Part of the difficulty in deciding how AI might affect healthcare, medicine, and our health is that it shows early signs of being what economists refer to as a “general purpose technology” (GPT), with wide-ranging effects, as discussed here by Tobias Huber (“Is Artificial Intelligence Really the Next Technological Revolution?”)

In economics, a GPT is defined as a generic technology, which (1) can be improved, (2) can be widely used and applied, and (3) expands the space of possible innovations and investments. Similar to historical GPTs, such as the steam engine, electricity, or microelectronics, these new interconnected and interdependent AI-based technology systems and markets have not only the potential to enable innovations in products, processes, and organizational structures — as previous GPTs did — but also to radically transform our economic, social, political structures.
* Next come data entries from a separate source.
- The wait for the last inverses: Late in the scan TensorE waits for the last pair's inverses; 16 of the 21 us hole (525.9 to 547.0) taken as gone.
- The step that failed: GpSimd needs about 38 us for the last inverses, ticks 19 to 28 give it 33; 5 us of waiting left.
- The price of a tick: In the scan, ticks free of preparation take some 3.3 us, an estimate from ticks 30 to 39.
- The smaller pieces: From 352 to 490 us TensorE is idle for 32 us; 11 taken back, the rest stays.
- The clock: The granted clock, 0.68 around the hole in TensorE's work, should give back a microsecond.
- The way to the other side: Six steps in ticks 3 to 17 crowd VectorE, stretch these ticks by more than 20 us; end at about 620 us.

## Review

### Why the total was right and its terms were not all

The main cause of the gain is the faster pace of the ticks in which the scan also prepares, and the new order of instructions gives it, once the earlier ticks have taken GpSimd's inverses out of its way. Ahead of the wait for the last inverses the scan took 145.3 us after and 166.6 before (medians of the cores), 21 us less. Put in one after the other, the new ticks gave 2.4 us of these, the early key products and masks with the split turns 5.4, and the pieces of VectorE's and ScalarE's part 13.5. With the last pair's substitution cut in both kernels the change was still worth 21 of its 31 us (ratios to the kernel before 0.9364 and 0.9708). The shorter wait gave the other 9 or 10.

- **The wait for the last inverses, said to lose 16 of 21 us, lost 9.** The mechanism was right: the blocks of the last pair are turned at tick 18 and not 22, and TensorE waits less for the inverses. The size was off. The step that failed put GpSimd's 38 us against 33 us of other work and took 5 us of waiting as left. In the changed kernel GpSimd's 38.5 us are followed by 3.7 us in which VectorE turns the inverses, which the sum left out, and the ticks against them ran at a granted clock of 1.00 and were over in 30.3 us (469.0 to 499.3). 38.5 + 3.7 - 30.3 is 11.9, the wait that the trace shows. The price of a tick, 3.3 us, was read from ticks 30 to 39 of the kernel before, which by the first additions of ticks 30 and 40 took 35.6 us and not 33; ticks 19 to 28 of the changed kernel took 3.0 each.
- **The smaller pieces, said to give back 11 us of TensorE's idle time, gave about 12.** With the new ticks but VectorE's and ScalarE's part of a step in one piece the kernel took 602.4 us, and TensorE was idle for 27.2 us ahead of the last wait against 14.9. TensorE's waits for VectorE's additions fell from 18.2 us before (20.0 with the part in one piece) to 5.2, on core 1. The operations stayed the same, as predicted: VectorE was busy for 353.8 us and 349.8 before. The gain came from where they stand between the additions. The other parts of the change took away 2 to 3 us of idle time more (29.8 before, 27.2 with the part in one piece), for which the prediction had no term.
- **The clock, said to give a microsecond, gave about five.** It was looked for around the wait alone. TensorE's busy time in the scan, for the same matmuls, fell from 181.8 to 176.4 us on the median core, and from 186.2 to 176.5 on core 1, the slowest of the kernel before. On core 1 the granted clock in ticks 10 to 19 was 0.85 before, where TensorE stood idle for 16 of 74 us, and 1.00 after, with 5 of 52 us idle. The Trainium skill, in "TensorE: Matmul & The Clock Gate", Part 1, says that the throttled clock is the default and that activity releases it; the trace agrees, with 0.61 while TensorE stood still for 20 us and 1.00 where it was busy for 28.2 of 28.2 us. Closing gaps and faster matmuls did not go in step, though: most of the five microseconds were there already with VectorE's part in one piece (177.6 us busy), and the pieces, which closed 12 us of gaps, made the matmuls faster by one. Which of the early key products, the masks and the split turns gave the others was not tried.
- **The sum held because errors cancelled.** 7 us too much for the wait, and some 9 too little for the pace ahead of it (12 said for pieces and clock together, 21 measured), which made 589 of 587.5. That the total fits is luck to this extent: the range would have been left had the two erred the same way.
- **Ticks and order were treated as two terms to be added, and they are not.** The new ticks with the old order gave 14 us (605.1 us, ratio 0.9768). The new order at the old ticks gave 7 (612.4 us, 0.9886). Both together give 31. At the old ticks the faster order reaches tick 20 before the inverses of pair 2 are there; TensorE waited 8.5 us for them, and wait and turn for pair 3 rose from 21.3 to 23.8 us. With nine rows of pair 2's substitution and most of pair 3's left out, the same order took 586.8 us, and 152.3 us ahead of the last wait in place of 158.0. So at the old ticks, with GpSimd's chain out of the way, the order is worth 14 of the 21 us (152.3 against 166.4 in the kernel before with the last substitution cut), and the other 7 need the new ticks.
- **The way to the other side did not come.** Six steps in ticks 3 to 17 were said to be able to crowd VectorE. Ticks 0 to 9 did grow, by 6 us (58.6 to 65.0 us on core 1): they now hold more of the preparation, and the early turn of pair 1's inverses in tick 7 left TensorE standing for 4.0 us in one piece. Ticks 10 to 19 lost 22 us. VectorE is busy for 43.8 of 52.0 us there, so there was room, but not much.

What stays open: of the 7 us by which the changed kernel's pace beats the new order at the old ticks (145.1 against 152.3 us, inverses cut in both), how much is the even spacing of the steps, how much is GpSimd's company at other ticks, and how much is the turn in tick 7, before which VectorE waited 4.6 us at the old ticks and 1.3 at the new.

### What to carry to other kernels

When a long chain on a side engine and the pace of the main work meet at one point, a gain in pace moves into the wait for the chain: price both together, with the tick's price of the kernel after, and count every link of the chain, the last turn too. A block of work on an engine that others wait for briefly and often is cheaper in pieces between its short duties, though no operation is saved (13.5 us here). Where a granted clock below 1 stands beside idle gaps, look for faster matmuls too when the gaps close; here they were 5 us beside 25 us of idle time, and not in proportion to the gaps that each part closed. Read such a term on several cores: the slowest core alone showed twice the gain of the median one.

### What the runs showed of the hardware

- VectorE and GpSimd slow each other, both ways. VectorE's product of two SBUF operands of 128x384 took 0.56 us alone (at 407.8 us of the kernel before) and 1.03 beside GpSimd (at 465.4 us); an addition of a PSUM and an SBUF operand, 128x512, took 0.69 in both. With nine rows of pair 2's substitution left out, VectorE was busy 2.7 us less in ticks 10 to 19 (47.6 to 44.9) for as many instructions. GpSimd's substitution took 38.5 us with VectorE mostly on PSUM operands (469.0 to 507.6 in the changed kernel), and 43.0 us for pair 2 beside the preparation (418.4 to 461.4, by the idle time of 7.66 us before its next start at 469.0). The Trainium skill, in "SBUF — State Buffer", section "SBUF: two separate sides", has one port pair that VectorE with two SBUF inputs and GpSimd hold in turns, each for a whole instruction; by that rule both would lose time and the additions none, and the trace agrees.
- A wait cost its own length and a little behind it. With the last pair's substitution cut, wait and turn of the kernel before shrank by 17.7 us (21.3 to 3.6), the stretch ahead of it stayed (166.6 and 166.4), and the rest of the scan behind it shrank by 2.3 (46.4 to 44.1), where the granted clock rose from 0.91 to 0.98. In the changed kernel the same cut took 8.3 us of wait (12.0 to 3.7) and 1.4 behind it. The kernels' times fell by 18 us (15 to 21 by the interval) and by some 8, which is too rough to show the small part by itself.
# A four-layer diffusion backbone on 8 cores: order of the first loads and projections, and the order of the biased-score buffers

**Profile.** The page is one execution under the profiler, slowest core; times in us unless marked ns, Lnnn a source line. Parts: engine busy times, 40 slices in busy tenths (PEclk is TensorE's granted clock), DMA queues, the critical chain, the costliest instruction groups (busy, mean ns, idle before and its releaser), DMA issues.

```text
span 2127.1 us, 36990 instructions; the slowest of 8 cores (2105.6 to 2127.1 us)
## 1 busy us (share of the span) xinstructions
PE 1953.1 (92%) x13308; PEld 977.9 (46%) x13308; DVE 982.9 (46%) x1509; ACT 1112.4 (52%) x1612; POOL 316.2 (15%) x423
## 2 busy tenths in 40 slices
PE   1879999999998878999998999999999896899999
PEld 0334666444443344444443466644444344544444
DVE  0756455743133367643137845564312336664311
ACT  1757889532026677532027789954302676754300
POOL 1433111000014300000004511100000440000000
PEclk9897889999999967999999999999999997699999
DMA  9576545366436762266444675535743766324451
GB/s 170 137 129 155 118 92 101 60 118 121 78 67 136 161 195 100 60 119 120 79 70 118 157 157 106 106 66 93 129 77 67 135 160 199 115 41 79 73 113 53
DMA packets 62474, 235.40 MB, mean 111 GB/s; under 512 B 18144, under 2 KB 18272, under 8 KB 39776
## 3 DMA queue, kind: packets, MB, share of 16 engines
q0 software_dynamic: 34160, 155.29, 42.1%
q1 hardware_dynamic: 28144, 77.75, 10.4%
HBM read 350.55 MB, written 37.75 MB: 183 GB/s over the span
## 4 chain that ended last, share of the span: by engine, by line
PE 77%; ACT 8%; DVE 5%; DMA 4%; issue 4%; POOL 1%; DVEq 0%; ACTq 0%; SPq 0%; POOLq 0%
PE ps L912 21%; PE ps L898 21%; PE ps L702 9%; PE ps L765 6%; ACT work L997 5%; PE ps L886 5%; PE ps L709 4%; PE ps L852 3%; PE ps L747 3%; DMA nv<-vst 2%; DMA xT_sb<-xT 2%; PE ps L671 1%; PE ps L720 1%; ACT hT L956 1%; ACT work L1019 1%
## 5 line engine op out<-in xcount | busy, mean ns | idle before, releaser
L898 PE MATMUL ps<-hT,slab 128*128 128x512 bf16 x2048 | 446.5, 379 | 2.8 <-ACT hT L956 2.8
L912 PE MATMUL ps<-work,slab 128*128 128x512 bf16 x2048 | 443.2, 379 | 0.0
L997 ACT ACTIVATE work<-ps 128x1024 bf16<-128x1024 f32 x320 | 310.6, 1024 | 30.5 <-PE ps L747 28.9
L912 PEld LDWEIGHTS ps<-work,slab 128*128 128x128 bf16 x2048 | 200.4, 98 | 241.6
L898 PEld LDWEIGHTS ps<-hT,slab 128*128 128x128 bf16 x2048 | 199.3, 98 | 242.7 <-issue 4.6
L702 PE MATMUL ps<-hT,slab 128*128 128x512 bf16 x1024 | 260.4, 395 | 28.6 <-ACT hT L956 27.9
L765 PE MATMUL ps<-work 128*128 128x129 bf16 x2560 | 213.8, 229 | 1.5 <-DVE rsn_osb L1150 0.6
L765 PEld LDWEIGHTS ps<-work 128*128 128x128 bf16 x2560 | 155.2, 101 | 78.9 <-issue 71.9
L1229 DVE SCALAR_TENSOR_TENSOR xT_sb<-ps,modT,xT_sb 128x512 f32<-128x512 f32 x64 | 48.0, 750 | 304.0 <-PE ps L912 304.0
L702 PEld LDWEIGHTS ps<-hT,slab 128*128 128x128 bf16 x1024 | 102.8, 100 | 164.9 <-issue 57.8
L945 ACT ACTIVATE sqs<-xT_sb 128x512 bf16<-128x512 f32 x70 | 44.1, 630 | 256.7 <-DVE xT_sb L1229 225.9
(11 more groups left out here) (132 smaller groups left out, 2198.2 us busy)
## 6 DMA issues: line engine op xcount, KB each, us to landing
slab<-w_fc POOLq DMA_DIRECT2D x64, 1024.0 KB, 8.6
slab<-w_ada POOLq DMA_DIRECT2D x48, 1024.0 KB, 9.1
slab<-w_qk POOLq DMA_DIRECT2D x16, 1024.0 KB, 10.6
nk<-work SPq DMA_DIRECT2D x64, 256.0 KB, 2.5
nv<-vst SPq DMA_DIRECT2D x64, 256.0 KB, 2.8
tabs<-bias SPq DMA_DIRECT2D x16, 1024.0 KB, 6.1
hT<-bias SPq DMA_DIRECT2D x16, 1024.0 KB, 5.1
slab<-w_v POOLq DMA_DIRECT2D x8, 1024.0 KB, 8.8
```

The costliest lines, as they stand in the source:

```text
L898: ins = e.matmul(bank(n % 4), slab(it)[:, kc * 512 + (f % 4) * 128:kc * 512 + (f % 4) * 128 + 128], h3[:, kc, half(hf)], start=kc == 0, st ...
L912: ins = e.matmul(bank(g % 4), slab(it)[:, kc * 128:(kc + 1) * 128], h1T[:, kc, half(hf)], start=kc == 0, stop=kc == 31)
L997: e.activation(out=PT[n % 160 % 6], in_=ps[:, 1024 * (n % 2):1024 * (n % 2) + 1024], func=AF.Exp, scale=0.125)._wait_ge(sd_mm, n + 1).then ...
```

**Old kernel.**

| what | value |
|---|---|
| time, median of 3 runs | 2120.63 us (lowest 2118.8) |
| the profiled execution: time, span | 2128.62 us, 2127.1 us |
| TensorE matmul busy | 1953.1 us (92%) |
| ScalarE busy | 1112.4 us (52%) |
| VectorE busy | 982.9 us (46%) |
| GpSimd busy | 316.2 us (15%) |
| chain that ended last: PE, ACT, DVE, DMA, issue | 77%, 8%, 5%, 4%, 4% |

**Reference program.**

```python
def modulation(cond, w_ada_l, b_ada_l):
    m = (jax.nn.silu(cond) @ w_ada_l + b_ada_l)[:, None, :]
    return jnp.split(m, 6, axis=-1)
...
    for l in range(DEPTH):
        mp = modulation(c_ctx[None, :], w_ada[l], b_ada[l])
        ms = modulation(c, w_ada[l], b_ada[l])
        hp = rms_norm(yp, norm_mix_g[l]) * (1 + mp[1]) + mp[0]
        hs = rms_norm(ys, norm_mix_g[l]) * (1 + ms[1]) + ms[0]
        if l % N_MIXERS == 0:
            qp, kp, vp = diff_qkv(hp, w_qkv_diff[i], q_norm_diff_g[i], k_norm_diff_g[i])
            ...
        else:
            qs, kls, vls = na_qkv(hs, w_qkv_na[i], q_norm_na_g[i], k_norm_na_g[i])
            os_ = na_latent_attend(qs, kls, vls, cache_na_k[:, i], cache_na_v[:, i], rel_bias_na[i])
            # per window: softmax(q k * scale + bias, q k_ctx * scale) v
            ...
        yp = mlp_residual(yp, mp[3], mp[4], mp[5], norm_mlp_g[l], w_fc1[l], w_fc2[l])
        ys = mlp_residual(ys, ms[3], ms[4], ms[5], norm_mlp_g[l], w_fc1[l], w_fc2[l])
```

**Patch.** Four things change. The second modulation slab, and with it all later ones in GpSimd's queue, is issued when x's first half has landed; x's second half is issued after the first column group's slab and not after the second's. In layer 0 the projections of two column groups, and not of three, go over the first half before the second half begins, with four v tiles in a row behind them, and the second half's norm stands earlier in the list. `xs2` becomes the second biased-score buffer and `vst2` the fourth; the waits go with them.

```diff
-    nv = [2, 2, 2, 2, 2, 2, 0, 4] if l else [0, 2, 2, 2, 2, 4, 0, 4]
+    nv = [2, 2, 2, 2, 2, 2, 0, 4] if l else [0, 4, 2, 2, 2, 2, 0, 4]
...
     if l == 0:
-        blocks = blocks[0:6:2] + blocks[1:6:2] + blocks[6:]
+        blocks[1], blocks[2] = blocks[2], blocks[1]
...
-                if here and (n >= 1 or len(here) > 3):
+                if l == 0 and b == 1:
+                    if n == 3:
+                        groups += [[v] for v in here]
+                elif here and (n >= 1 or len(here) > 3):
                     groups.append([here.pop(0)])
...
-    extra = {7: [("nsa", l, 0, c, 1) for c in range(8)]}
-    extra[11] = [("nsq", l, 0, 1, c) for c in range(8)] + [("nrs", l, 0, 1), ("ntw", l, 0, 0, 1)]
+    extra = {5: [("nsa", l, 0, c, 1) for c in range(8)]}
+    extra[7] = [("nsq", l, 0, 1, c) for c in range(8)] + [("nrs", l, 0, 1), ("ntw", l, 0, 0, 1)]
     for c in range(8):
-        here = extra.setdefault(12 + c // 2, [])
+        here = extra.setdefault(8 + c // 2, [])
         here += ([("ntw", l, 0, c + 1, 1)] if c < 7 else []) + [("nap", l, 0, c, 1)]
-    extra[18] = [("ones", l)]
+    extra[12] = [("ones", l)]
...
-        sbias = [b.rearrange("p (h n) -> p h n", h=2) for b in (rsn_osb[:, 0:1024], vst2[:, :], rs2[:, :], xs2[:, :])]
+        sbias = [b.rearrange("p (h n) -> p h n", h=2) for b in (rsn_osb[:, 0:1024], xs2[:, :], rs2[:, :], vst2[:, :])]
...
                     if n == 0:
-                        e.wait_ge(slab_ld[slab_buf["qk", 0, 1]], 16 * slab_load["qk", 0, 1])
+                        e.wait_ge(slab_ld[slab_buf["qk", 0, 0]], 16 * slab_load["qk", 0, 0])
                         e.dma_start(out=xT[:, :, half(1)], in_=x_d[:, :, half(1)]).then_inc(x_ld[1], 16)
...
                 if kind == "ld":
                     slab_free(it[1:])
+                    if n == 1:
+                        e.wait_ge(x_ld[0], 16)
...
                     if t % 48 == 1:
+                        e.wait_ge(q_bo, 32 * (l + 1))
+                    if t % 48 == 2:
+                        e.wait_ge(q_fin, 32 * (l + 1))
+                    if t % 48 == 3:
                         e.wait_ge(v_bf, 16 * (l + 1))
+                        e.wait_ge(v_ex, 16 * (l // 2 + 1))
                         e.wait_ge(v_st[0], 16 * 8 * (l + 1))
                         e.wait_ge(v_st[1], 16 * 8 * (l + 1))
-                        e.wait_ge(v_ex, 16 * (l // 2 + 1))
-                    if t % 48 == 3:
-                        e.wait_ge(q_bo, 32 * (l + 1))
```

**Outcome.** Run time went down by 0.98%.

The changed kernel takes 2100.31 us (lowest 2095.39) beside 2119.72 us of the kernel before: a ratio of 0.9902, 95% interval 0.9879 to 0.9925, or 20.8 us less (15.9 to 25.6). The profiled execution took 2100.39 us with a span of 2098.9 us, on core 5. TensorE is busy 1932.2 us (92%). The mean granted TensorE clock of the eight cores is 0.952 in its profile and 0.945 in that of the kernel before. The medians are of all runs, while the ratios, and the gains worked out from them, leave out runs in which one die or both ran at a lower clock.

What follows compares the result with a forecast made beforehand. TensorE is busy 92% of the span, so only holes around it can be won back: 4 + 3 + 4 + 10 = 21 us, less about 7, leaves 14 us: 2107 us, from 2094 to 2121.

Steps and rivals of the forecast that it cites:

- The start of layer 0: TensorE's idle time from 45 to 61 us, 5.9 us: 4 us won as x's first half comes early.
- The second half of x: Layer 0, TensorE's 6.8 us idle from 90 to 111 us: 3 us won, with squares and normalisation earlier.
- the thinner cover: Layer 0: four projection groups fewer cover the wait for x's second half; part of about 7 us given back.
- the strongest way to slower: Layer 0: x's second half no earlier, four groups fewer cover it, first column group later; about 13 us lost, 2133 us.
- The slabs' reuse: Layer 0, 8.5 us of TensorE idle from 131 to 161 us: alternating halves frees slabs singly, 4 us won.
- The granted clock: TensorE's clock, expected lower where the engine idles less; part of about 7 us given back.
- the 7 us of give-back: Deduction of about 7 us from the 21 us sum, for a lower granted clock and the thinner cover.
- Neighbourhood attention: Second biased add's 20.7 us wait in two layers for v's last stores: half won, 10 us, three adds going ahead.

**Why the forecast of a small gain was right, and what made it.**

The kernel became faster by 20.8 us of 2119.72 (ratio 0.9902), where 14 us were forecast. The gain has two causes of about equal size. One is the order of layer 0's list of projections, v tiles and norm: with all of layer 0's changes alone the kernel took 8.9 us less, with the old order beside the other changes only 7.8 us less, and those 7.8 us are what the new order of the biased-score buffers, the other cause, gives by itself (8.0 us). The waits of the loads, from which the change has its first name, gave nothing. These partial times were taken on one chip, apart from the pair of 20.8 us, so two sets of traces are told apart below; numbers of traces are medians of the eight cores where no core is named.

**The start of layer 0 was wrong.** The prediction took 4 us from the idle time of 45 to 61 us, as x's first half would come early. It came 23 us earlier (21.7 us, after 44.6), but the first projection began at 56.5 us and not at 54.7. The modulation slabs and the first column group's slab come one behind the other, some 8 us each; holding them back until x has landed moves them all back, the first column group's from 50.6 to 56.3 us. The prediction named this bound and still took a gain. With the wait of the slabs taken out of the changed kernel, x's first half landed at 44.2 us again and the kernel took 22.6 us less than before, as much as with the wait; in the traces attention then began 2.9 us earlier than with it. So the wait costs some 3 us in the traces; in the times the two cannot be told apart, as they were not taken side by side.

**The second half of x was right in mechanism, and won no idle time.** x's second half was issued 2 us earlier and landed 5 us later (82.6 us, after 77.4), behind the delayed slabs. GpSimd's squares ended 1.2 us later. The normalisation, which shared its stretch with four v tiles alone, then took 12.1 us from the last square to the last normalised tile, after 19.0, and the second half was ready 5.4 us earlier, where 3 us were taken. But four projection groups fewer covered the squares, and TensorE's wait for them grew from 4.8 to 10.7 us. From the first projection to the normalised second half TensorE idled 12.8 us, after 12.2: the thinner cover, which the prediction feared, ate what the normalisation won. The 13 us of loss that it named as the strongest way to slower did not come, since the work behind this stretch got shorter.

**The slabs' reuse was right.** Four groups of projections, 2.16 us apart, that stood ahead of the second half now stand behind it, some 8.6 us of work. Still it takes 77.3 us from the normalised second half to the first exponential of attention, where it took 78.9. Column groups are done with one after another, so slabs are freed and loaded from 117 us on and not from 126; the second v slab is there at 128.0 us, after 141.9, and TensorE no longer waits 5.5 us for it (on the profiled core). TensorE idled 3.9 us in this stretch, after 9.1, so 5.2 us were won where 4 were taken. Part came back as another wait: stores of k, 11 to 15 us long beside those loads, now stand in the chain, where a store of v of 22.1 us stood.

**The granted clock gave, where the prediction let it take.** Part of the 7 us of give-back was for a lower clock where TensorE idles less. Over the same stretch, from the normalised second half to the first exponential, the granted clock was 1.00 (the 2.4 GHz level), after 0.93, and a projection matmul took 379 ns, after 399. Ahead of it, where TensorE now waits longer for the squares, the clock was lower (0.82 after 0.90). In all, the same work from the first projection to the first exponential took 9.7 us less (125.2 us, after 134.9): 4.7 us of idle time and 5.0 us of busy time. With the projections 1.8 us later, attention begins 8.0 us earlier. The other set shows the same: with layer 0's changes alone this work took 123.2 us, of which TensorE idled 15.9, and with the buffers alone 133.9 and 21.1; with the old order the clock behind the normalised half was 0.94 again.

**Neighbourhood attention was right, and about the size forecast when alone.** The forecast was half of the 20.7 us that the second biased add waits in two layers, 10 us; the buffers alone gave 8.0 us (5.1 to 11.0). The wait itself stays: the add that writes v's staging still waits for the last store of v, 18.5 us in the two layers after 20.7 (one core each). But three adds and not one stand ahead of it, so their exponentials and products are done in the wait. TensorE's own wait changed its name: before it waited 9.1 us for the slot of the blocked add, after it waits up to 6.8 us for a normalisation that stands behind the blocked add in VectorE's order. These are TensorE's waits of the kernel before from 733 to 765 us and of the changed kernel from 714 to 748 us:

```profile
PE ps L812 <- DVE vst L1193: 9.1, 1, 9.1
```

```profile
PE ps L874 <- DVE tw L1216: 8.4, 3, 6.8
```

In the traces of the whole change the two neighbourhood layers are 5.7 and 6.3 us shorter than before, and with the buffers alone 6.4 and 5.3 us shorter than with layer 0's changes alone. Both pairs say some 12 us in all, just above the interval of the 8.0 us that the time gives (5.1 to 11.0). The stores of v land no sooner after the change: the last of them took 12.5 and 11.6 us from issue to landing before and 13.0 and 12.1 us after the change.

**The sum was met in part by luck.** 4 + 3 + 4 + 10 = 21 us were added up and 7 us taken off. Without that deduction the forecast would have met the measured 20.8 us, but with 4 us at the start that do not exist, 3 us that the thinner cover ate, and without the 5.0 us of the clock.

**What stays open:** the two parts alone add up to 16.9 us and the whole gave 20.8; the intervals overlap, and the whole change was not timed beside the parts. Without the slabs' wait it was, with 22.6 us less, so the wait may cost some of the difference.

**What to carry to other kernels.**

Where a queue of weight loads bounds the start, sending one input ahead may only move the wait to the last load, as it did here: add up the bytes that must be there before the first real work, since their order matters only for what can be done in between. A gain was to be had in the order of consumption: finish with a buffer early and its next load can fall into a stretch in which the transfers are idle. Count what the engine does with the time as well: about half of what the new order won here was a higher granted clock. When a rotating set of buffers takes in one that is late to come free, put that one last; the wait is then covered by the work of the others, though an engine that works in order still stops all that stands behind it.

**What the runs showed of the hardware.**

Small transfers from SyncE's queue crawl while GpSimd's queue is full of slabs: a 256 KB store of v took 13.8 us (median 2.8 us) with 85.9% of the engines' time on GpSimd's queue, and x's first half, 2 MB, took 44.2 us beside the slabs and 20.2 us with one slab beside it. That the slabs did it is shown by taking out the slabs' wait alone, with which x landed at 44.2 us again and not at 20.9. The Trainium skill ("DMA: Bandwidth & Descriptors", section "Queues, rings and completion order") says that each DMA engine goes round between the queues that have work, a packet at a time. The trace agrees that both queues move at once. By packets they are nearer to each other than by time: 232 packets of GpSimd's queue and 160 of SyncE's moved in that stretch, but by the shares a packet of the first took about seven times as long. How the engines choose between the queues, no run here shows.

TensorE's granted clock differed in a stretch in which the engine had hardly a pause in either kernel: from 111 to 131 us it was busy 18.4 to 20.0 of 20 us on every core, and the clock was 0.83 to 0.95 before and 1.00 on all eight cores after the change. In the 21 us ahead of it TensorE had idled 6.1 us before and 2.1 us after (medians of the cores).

3D printings: probably not a general purpose technology (Image of Cortex Cast by Jake Evill)

3D printings: probably not a general purpose technology (Image of Cortex Cast by Jake Evill)

With regard to healthcare, the ability to 3d-print a customized cast for a patient with a fractured arm is useful, but no one expects it will change the nature of what hospitals do — or threaten their business model and existence. With AI, as with the steam engine or electricity, there is the potential for dramatic transformation of the entire healthcare system model (indeed, of society).

All Roads Lead to Disruption

In the end, it may be that Khosla’s vision and Gawande’s aren’t that far apart: both may be of a future in which we need far fewer doctors per population than we have now.

If Khosla is right, and machines do 80% of what doctors now do, does that mean that we’ll only need 20% of the doctors we have now (perhaps adjusted for population growth)? Or that doctors will find other things to do?

If Gawande is right, and AI will just be a useful tool that makes doctors more efficient, won’t that also mean that we need fewer of those more-efficient doctors to accomplish the same thing?

And if the number of doctors is reduced, and communications and augmented reality and networking continue to improve, will it make sense for doctors to be in a central location (e.g. the hospital) and have patients come to them? Or will all or most visits to those remaining docs be virtual?